Wind, ocean current and SIM data are available in NetCDF format. A subscene of Antarctica, which contained the whole trajectory from September 2019 to February 2021, was cropped and extracted into point data (text format). The coordinates of D-28 for the corresponding days as observed from the SCATSAT-1 were identified from the subscene of the above three data sets. The data were extracted as feature points in the ArcGIS environment.
NSIDC sea ice concentration data are available in GeoTIFF format. Sea ice concentration values at locations of D-28 were extracted for the corresponding days as mentioned above.
Methodology
To study the effects of wind on iceberg motion, we follow the idea detailed in Wagner et al. (Reference Wagner, Dell and Eisenman2017) that the drift velocity of an iceberg in strong wind conditions can be approximated by considering only 2% of the wind velocity relative to the ocean current. Typically, this rule is applicable around the Northern Hemisphere’s icebergs. Wagner et al. (Reference Wagner, Dell and Eisenman2017) applied this rule to the icebergs prevailing around the Antarctic Peninsula, but it was found that the iceberg motion was less affected by wind. The factors responsible for this behaviour could be due to smaller icebergs and weak wind conditions found during their observation. However, in the case of D28, which calved from the Amery Ice Shelf, the wind conditions were stronger than that in the east of Antarctic Peninsula (Yu et al., Reference Yu, Zhong and Sun2020).
A resultant vector between the ocean surface current velocity and “2% of wind velocity” (mentioned earlier) with its direction rotated at right angles anticlockwise was calculated to discuss the collective effect of both wind and ocean current on the motion of the iceberg. The process of rotation of wind velocity mentioned above is due to the Coriolis effect and is explained below.
Some of the wind drag is projected in the direction perpendicular to the wind velocity by the Coriolis effect (Wagner et al., Reference Wagner, Dell and Eisenman2017). The Coriolis force pushes icebergs anticlockwise in the Southern Hemisphere and clockwise in the Northern Hemisphere (Bigg, Reference Bigg2015). Wind drags, and Coriolis force becomes more important when ocean current velocity is weaker (Bigg et al., Reference Bigg, Wadley, Stevens and Johnson1996).

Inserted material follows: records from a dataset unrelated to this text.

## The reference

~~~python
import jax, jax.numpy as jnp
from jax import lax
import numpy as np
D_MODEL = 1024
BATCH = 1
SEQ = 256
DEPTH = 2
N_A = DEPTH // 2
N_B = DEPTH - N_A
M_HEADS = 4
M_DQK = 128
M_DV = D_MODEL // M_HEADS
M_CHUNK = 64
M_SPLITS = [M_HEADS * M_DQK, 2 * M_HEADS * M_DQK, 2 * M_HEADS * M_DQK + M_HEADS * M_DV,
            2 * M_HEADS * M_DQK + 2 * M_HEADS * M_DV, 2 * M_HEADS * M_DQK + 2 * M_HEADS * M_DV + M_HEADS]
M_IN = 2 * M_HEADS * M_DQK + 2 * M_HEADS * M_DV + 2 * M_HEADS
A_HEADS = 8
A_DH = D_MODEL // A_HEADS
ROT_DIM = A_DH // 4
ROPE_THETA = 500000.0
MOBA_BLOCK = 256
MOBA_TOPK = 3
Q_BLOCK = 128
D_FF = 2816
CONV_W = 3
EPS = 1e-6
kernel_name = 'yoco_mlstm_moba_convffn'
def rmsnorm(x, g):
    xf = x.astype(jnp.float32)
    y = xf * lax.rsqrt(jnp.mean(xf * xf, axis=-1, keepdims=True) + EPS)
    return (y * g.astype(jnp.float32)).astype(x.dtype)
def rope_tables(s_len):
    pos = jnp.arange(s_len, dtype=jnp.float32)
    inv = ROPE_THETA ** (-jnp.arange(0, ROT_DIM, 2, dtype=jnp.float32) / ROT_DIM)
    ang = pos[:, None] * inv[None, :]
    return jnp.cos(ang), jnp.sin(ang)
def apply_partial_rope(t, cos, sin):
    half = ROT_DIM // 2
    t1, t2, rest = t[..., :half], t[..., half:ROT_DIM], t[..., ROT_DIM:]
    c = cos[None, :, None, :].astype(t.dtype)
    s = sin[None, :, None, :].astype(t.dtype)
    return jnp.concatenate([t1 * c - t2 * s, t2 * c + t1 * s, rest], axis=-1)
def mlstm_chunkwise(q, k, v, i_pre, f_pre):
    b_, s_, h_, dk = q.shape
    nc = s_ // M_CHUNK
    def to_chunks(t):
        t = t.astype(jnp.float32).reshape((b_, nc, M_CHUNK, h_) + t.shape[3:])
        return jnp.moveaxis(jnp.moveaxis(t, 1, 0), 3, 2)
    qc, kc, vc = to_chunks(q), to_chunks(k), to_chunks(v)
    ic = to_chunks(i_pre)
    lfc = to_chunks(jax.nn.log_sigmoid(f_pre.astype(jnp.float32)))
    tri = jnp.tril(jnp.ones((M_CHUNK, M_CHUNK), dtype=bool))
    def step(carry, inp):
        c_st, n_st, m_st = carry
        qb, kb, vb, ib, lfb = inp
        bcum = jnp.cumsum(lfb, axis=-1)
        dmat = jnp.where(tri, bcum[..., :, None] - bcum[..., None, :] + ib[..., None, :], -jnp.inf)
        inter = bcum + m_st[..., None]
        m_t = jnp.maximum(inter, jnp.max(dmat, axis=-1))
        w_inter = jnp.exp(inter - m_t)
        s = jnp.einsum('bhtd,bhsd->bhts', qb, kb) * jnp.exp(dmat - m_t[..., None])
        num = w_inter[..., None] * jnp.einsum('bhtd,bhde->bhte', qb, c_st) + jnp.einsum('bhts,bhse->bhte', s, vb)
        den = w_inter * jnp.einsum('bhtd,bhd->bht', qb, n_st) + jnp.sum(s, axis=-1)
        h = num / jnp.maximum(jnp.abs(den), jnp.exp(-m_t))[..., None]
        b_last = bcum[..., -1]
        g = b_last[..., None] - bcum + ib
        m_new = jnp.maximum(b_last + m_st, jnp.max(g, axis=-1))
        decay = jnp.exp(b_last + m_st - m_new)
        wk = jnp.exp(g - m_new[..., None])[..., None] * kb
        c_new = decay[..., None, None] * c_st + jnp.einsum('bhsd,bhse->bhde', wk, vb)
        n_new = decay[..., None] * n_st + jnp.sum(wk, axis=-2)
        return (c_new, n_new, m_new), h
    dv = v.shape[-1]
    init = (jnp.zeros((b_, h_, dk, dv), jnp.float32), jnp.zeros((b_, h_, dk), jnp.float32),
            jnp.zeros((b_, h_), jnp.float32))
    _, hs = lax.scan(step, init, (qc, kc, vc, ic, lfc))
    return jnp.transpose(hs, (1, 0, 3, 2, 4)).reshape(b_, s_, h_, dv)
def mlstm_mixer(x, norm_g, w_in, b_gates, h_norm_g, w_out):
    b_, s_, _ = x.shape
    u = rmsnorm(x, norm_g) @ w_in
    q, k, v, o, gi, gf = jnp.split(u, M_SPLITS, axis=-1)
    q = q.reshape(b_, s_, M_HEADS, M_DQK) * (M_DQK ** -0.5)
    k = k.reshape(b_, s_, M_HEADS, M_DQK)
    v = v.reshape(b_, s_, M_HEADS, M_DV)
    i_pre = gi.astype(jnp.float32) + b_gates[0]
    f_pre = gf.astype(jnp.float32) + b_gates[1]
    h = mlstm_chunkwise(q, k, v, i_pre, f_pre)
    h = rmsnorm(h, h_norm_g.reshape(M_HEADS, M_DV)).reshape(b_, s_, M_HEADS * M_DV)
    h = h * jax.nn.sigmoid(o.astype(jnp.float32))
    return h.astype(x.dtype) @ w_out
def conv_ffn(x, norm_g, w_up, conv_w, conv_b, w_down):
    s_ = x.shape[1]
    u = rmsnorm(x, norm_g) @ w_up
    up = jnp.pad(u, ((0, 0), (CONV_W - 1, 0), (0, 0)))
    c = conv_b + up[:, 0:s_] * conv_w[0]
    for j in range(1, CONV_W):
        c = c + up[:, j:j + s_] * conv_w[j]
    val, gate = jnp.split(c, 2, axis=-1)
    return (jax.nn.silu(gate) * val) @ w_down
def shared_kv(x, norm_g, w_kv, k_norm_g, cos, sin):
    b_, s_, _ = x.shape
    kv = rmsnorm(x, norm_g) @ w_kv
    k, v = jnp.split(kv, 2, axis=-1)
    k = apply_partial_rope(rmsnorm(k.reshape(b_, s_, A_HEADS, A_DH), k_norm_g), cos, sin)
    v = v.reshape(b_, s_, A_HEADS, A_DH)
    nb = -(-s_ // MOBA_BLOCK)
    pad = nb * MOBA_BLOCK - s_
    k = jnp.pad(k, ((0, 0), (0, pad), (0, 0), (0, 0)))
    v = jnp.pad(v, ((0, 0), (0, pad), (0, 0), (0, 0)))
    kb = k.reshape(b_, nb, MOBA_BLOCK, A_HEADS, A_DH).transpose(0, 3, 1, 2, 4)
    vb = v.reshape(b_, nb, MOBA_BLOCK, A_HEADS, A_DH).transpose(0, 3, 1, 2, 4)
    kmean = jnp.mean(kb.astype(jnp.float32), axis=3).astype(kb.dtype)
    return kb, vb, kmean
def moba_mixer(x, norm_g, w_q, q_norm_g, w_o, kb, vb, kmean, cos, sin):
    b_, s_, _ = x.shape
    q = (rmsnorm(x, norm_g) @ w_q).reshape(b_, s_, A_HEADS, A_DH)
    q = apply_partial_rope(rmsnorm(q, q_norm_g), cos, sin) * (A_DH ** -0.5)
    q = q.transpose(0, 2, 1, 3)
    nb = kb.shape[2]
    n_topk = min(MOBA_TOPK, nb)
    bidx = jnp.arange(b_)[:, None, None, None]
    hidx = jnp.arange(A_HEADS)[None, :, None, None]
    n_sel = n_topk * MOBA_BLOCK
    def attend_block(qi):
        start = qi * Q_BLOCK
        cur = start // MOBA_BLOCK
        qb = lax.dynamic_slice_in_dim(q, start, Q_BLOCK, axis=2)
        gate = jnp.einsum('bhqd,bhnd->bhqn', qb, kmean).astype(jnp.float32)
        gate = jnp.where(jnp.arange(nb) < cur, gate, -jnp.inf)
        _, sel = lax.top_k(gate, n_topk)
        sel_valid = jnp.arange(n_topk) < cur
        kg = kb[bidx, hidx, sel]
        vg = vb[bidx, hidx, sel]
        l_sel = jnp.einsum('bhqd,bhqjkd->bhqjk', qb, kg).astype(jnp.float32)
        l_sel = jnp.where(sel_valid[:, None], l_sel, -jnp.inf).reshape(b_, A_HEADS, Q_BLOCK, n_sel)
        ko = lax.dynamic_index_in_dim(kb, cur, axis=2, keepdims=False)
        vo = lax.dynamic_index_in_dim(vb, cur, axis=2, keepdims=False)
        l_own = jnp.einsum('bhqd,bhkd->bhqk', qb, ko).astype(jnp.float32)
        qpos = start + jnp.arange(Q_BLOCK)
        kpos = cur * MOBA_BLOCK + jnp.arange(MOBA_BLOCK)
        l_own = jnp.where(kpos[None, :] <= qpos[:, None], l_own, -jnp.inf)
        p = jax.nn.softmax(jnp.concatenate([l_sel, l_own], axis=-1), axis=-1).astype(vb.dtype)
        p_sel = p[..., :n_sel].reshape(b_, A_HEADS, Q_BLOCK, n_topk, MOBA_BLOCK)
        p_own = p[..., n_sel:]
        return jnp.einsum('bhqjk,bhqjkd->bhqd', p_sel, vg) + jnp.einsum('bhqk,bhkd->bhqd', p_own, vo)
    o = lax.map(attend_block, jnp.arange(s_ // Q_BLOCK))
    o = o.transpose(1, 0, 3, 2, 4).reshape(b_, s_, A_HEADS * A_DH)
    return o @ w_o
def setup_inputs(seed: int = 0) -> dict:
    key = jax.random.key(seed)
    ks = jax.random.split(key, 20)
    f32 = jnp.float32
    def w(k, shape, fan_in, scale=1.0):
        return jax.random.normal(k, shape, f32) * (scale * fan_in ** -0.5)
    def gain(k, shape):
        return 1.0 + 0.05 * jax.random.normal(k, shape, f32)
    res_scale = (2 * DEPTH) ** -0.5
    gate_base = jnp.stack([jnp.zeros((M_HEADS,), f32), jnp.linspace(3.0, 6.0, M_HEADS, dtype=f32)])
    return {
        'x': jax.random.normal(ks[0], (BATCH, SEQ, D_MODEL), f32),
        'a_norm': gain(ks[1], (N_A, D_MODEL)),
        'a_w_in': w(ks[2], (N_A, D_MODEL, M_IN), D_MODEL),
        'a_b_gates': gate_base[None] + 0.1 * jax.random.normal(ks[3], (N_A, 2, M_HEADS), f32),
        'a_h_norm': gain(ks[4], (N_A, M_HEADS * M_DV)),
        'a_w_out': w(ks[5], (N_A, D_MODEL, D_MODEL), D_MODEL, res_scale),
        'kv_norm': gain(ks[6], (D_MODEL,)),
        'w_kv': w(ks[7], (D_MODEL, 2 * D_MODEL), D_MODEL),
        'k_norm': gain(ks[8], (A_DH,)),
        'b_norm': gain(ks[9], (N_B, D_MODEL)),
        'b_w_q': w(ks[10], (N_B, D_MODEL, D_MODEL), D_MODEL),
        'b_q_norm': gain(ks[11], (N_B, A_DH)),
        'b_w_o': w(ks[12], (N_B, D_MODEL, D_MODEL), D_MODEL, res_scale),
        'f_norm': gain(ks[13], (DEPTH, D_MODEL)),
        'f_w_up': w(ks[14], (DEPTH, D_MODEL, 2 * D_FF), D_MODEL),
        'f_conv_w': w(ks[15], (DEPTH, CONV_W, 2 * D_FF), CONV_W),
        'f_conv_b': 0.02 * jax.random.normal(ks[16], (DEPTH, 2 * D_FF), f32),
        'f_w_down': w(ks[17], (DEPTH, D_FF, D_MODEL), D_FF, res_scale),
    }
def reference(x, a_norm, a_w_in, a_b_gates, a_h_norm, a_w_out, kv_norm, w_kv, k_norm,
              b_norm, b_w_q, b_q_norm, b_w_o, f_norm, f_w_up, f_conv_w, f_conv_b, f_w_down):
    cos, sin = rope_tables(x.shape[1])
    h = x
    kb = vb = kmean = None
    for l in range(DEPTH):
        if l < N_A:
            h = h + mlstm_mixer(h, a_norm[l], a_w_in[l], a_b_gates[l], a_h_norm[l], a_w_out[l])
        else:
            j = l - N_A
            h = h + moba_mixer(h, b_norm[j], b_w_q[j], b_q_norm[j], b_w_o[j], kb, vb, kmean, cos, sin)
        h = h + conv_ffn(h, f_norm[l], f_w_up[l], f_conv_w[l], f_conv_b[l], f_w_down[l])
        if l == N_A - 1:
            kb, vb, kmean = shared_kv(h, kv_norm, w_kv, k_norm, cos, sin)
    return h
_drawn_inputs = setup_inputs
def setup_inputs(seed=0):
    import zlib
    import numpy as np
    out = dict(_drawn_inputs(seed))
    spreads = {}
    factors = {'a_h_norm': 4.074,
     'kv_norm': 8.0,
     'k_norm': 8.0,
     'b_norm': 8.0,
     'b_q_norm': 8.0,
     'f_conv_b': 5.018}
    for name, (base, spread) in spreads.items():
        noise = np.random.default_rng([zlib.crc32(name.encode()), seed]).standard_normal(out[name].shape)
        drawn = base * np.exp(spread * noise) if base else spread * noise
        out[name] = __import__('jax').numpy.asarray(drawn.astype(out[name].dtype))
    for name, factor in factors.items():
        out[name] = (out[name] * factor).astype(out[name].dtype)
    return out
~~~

For smaller icebergs (height less than 50 m and a horizontal length of around half a kilometre), the angle at which the surface winds drive the iceberg (relative to the direction of the wind) is calculated to be between 25° and 42° (Crépon et al. Reference Crépon, Houssais and Saint1988). However, a more detailed discussion given in Wagner et al. (Reference Wagner, Dell and Eisenman2017) discusses different deflection angles for different strengths of the wind. For strong winds, the deflection angle is about 0˚, but for weaker winds, the deflection can be up to 90˚. Thus, stronger winds drive the iceberg in the direction of the wind. It may also be noted that the shape of the iceberg affects the Coriolis force on the iceberg (Crépon et al. Reference Crépon, Houssais and Saint1988). In Figure 1(a), the perimeter of the iceberg as detected by the Canny edge detector is shown in red, and the rotation of the iceberg in an anticlockwise direction is also visible. In our study, an anticlockwise rotation of 90˚ in wind direction was used to calculate the theoretical iceberg velocity. We chose this condition because most of the days showed weak wind speeds (less than 10 m/s) and weak ocean currents.
Results and discussion
From the statistical comparison between observed speed and resultant magnitude of the wind and ocean surface current, Pearson’s correlation is found to be 0.32 (at 95 per cent confidence level) with RMSE 0.05 m/s. Ninety-nine days of observation from SCATSAT-1 are shown as green points in Figure 1(b). Of these, only 58 have no missing data in all SCATSAT-1 data, OSCAR ocean current data and ERA5 wind speed data. Using these 58 days, the above Pearson’s correlation between the observed and theoretical is calculated.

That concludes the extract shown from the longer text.